While many data on molecular epidemiology of MRSA are available for North America, Western Europe and Australia, much less is known on the distribution of MRSA clones elsewhere. Here, we describe a poorly known lineage from the Middle East, CC1153, to which several strains from humans and livestock belong. Isolates were characterised using DNA microarrays and one isolate from the United Arab Emirates was sequenced using Nanopore technology. CC1153 carries agr II and capsule type 5 genes. Enterotoxin genes are rarely present, but PVL is common. Associated spa types include t504, t903 and t13507. PVL-positive CC1153-MSSA were found in Egyptian cattle suffering from mastitis. It was also identified among humans with skin and soft tissue infections in Saudi Arabia, France and Germany. CC1153-MRSA were mainly observed in Arabian Gulf countries.
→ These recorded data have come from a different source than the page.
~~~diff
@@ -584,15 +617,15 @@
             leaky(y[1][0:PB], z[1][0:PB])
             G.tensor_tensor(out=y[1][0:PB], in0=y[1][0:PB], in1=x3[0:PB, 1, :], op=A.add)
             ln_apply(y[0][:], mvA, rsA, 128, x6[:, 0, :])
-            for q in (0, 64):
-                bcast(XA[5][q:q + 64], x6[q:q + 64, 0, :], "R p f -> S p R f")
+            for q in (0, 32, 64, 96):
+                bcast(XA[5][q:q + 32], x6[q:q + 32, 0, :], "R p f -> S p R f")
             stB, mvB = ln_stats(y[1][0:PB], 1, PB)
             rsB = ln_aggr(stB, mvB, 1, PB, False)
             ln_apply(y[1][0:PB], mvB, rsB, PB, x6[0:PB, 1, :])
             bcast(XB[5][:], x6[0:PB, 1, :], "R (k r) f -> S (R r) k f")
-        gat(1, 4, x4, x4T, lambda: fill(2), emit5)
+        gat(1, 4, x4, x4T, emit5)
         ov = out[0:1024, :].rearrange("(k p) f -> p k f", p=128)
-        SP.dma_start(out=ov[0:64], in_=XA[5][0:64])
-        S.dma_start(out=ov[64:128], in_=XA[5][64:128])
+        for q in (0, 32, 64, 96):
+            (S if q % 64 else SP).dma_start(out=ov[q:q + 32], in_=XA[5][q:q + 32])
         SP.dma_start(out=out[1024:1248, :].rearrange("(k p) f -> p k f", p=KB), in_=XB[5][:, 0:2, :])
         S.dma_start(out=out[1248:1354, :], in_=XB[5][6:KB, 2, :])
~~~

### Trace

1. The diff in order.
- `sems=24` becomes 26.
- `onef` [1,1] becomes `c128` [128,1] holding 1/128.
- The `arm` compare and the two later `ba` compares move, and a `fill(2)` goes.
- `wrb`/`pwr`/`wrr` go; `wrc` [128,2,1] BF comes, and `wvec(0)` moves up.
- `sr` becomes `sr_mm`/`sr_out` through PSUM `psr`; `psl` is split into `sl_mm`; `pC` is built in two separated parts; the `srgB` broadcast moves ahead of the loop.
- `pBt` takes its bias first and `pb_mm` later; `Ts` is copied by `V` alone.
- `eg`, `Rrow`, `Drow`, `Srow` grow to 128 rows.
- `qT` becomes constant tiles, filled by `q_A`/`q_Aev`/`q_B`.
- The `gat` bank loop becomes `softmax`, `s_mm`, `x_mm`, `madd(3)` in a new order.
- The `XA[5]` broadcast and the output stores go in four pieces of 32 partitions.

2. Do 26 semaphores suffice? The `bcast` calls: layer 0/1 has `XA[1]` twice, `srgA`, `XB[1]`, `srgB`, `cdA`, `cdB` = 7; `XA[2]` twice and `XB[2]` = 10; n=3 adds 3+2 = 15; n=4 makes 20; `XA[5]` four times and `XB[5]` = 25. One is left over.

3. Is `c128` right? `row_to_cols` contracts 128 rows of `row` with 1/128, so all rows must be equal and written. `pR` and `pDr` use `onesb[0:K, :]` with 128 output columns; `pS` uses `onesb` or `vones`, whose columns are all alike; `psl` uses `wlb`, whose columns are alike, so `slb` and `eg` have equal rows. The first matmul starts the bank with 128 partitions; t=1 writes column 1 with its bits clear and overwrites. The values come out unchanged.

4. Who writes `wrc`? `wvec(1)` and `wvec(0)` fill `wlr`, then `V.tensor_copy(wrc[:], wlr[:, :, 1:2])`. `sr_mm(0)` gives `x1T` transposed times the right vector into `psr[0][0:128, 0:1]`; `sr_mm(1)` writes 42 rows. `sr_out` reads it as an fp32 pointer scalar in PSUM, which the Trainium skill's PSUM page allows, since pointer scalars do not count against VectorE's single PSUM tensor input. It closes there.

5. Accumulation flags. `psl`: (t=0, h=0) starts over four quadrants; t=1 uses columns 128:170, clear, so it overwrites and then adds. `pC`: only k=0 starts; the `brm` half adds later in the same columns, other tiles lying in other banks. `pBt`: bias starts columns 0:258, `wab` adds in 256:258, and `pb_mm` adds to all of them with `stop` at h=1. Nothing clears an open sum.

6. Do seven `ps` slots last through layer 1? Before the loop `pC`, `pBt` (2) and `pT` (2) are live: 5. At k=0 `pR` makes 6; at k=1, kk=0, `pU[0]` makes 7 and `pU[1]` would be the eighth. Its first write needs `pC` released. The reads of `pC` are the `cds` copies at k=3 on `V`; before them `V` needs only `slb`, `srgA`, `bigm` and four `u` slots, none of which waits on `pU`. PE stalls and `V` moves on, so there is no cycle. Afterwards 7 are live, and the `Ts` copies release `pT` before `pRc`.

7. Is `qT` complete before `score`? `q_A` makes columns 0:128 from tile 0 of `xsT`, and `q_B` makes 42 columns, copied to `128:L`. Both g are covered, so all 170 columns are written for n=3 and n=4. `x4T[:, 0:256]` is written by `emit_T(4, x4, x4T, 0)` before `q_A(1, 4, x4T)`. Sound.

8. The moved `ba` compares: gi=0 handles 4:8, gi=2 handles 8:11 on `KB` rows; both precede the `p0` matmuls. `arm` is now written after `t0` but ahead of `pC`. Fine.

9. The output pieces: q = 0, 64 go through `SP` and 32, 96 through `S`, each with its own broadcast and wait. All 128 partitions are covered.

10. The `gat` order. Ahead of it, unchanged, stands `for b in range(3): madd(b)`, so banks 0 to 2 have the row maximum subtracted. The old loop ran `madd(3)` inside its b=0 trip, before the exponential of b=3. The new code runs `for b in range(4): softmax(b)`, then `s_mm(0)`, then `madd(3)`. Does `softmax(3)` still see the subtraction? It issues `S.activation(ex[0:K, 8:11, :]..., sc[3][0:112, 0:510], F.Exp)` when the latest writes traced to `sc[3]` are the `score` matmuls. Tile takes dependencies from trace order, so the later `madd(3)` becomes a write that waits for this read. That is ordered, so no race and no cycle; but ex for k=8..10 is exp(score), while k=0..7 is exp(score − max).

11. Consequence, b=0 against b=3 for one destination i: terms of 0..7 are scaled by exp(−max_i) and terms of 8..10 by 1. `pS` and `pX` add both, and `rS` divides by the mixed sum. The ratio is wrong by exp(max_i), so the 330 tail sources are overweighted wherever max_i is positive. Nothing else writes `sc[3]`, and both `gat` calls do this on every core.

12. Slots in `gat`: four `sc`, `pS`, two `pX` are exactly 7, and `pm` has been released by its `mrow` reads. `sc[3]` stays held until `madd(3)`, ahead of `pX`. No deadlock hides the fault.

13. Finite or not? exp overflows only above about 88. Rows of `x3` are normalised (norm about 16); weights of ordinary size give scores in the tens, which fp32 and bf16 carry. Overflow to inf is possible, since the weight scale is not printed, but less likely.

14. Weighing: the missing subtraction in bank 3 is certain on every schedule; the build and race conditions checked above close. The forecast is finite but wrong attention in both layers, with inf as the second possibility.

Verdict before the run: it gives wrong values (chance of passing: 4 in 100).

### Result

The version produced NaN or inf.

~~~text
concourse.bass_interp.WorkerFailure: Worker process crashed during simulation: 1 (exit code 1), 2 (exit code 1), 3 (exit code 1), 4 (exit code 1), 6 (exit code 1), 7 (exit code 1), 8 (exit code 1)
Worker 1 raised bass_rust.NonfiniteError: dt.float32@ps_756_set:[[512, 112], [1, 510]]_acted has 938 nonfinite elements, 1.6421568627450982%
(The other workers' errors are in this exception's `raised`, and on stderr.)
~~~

Some isolates presented with a previously unknown SCCmec/SCCfus chimeric element in which a mec B complex was found together with the fusidic acid resistance gene fusC and accompanying genes including ccrA/B-1 recombinase genes. Other isolates carried SCCmec V elements that usually also included fusC. Distribution and emergence of CC1153-MRSA show the necessity of molecular characterization of MRSA that are resistant to fusidic acid. These strains pose a public health threat as they combine resistance to beta-lactams used in hospitals as well as to fusidic acid used in the community. Because of the high prevalence of fusC-positive MRSA in the Middle East, sequences and descriptions of SCC elements harbouring fusC and/or mecA are reviewed. When comparing fusC and its surrounding regions from the CC1153 strain to available published sequences, it became obvious that there are four fusC alleles and five distinct types of fusC gene complexes reminiscent to the mec complexes in SCCmec elements. Likewise, they are associated with different sets of ccrA/B recombinase genes and additional payload that might include entire mec complexes or SCCmec elements.